SUPPLIED DATA section start

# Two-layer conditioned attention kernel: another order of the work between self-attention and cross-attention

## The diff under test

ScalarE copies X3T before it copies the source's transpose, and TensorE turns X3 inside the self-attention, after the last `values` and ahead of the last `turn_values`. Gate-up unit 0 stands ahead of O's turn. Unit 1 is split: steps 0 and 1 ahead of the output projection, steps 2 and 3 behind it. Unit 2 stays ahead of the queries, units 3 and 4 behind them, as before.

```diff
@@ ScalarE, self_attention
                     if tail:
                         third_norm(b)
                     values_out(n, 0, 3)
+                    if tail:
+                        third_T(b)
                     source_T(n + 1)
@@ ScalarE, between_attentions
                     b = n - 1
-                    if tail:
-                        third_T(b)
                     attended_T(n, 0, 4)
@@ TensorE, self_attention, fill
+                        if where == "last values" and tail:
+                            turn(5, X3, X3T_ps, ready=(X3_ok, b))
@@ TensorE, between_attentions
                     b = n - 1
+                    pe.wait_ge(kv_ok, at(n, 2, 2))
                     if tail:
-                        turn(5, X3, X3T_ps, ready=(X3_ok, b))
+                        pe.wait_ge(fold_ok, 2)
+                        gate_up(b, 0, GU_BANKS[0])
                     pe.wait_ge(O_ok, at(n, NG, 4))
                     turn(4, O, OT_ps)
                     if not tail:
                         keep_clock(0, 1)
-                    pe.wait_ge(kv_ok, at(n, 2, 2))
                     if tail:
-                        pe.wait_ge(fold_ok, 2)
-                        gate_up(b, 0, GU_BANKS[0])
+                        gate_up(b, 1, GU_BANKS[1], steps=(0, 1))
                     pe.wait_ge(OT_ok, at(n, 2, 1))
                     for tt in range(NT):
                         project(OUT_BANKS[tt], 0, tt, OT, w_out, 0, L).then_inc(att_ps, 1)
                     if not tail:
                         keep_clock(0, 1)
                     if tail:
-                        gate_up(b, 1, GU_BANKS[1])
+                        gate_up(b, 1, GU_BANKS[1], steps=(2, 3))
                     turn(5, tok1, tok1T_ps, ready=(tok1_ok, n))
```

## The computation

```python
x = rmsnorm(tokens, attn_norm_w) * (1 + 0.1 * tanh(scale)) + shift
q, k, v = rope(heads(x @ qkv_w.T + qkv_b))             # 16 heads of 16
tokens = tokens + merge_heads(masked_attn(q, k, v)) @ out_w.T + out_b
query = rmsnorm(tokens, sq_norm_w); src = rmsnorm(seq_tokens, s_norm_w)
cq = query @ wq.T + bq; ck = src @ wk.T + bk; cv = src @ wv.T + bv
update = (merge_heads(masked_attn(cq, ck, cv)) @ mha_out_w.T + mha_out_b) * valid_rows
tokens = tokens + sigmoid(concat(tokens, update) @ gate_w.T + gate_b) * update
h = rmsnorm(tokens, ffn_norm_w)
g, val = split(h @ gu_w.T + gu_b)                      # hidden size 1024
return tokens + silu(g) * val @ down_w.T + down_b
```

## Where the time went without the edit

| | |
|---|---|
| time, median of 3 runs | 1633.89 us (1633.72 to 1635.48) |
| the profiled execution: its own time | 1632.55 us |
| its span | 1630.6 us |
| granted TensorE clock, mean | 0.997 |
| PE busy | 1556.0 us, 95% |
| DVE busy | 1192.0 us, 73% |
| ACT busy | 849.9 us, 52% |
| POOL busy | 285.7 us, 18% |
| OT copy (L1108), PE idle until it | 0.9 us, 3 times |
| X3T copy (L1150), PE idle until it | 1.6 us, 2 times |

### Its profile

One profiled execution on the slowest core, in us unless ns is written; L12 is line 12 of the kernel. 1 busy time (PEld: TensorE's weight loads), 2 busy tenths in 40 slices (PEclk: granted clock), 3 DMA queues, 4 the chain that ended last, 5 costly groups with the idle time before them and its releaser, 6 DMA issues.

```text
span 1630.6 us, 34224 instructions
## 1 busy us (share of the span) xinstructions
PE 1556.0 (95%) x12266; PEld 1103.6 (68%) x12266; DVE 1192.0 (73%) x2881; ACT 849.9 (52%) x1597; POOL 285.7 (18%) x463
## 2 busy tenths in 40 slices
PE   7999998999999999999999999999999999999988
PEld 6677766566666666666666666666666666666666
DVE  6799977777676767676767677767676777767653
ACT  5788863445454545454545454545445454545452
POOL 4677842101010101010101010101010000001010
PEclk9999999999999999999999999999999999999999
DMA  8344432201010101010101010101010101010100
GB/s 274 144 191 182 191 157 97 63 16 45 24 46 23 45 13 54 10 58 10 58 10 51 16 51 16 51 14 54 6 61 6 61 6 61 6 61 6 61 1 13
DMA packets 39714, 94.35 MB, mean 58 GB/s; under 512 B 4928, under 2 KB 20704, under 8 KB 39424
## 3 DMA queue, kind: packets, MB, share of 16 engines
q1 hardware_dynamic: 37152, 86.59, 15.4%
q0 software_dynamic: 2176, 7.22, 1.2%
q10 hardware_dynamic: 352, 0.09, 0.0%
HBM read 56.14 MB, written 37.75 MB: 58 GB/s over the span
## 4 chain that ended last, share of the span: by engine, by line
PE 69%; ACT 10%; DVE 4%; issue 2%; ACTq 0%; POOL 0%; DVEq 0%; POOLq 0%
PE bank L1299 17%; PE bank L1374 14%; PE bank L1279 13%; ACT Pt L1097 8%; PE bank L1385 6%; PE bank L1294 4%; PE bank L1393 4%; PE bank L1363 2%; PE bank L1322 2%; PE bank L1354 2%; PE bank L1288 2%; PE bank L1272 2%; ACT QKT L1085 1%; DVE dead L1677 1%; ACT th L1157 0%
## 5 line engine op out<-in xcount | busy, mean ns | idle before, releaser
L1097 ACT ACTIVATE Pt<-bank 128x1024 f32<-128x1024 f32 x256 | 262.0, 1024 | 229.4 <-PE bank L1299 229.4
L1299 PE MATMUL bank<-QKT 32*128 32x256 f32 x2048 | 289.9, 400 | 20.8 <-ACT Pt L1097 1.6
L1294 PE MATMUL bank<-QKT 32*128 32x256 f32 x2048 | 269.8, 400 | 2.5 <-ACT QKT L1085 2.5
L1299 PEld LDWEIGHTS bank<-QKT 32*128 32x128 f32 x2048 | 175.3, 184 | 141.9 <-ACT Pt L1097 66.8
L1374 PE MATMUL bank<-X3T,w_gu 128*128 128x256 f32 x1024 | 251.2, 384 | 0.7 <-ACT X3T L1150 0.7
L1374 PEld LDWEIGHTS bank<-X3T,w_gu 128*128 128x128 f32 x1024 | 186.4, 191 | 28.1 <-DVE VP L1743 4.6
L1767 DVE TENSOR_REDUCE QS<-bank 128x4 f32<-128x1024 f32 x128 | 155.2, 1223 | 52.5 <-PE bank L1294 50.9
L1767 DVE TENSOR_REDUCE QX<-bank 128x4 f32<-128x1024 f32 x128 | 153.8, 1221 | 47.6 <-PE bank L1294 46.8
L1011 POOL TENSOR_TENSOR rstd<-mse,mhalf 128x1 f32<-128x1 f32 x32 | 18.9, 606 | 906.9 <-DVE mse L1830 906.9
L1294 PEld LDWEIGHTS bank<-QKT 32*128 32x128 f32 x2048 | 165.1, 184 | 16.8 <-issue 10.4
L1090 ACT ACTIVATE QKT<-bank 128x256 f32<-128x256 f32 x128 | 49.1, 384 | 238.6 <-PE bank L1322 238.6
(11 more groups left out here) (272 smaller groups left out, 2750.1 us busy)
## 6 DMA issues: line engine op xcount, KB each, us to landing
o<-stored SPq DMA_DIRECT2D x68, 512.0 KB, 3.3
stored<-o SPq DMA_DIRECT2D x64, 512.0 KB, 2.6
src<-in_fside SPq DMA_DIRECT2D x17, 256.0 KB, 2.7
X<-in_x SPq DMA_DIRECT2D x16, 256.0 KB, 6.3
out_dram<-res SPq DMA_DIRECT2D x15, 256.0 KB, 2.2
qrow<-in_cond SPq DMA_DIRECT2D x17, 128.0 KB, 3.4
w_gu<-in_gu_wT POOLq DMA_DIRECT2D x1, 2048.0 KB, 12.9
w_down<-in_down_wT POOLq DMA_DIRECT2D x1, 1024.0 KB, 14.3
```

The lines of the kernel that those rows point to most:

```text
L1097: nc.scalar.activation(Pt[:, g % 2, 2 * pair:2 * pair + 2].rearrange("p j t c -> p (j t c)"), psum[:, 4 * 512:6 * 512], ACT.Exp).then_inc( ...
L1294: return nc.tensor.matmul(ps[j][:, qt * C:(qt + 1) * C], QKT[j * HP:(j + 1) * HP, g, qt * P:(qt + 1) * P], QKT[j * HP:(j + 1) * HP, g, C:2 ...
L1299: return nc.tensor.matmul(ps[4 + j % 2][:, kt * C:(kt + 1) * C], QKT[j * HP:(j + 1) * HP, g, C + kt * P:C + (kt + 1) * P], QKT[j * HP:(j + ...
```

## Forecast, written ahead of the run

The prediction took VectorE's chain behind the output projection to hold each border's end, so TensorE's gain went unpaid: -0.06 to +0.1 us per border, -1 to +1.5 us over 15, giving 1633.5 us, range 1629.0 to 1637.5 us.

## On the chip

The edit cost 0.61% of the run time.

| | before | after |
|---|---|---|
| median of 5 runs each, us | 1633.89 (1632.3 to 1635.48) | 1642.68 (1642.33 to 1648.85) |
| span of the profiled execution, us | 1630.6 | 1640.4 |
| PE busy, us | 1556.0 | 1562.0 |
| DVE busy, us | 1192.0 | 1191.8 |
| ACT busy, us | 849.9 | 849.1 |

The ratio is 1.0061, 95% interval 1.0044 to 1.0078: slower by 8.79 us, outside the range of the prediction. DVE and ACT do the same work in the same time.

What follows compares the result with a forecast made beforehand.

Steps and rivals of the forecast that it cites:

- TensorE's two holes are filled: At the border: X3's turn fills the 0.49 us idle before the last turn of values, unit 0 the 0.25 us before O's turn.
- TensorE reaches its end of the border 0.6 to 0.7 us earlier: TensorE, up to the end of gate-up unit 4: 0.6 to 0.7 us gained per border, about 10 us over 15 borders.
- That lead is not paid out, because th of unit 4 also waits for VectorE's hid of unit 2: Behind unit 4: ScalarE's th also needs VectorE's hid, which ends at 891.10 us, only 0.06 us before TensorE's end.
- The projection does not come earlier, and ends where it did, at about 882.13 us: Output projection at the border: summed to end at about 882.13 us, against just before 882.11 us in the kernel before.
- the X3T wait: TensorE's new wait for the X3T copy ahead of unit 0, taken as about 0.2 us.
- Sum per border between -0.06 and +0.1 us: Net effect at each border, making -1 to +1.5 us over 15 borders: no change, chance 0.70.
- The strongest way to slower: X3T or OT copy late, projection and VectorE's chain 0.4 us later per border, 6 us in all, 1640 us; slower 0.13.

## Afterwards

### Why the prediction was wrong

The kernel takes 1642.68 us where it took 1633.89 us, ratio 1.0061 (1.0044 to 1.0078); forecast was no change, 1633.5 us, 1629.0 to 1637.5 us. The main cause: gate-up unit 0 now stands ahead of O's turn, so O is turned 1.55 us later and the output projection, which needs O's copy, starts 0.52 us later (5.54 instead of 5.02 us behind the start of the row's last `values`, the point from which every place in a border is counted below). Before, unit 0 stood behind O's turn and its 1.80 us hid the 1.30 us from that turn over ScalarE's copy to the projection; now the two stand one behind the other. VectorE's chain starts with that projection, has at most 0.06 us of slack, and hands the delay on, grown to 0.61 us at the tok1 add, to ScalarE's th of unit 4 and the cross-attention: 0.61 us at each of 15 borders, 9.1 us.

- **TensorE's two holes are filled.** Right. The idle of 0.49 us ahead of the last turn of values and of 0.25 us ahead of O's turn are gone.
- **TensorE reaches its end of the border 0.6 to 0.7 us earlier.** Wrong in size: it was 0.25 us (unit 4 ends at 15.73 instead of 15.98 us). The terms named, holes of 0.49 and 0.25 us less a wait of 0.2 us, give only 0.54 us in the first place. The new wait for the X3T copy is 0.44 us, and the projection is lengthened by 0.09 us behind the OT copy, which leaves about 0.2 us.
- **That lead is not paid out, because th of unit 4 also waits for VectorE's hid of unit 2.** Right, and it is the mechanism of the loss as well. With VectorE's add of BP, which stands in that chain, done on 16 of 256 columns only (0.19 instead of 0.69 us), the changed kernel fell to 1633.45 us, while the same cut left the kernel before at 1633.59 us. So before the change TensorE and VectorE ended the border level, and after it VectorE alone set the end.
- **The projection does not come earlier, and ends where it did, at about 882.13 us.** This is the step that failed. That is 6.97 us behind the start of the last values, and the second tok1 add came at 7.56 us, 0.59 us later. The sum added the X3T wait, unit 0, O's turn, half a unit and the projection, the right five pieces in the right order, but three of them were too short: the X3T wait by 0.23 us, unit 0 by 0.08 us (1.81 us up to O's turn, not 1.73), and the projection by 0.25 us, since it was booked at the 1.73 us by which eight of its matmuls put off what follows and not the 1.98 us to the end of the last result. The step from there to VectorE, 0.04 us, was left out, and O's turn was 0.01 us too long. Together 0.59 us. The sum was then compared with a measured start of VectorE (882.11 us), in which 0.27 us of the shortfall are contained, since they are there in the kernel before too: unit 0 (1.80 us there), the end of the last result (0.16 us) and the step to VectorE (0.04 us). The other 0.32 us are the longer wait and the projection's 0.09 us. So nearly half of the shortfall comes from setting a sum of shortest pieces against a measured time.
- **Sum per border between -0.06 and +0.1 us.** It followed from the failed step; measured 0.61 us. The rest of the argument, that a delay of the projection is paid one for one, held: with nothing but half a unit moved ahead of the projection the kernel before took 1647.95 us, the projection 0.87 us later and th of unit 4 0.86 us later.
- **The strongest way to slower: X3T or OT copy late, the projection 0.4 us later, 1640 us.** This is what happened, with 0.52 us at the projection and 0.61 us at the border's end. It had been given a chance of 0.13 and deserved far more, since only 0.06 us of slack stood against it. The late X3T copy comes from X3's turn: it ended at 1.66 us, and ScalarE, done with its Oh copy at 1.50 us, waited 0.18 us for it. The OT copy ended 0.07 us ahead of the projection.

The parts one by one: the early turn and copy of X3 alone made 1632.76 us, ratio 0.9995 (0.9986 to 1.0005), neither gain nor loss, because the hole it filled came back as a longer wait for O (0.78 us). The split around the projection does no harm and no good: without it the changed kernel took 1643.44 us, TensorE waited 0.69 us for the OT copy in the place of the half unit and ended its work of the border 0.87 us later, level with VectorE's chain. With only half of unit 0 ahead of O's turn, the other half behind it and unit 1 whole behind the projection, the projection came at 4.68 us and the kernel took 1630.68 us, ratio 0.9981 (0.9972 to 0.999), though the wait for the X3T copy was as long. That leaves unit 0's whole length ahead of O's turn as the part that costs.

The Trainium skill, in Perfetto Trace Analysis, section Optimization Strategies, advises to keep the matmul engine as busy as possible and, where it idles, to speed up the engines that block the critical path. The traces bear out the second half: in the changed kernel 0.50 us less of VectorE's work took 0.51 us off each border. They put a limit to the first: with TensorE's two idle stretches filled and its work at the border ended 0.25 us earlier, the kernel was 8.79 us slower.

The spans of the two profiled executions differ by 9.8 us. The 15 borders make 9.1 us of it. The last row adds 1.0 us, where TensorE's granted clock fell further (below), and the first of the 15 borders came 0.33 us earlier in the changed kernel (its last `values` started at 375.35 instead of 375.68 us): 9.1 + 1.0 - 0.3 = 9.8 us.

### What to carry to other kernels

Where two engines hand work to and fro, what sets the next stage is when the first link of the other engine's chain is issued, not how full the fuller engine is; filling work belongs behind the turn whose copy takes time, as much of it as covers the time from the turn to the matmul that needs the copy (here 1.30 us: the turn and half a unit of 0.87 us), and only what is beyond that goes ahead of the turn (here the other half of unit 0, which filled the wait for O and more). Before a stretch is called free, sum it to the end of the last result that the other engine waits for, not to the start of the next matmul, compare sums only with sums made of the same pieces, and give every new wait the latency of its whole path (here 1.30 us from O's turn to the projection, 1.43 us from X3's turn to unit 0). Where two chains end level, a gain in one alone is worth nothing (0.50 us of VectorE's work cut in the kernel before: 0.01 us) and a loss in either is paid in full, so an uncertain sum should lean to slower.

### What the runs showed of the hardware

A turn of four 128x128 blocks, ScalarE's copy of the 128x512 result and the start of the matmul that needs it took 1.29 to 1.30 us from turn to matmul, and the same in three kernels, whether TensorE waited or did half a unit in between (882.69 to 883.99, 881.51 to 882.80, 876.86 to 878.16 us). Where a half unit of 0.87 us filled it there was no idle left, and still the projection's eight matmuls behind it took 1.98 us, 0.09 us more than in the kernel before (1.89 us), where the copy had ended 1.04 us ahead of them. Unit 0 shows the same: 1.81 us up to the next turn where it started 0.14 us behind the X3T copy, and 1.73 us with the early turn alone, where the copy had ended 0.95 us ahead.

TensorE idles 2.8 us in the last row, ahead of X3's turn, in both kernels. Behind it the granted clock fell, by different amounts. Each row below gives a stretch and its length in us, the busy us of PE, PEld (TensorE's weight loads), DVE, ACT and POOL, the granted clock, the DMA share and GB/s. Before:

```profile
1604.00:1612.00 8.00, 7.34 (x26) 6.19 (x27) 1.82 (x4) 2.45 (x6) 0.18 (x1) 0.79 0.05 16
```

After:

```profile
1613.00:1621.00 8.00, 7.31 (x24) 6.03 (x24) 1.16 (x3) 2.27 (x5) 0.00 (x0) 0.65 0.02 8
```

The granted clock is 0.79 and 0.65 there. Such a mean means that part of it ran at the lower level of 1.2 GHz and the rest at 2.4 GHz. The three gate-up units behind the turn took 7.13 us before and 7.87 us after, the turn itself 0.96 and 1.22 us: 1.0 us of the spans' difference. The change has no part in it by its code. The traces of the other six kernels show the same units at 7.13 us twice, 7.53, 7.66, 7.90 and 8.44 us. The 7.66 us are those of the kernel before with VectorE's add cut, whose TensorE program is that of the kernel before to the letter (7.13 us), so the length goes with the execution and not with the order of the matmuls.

SUPPLIED DATA section end

Every line in the data that holds the string "under" should be returned.

ANSWER SECTION:
## The diff under test
DMA packets 39714, 94.35 MB, mean 58 GB/s; under 512 B 4928, under 2 KB 20704, under 8 KB 39424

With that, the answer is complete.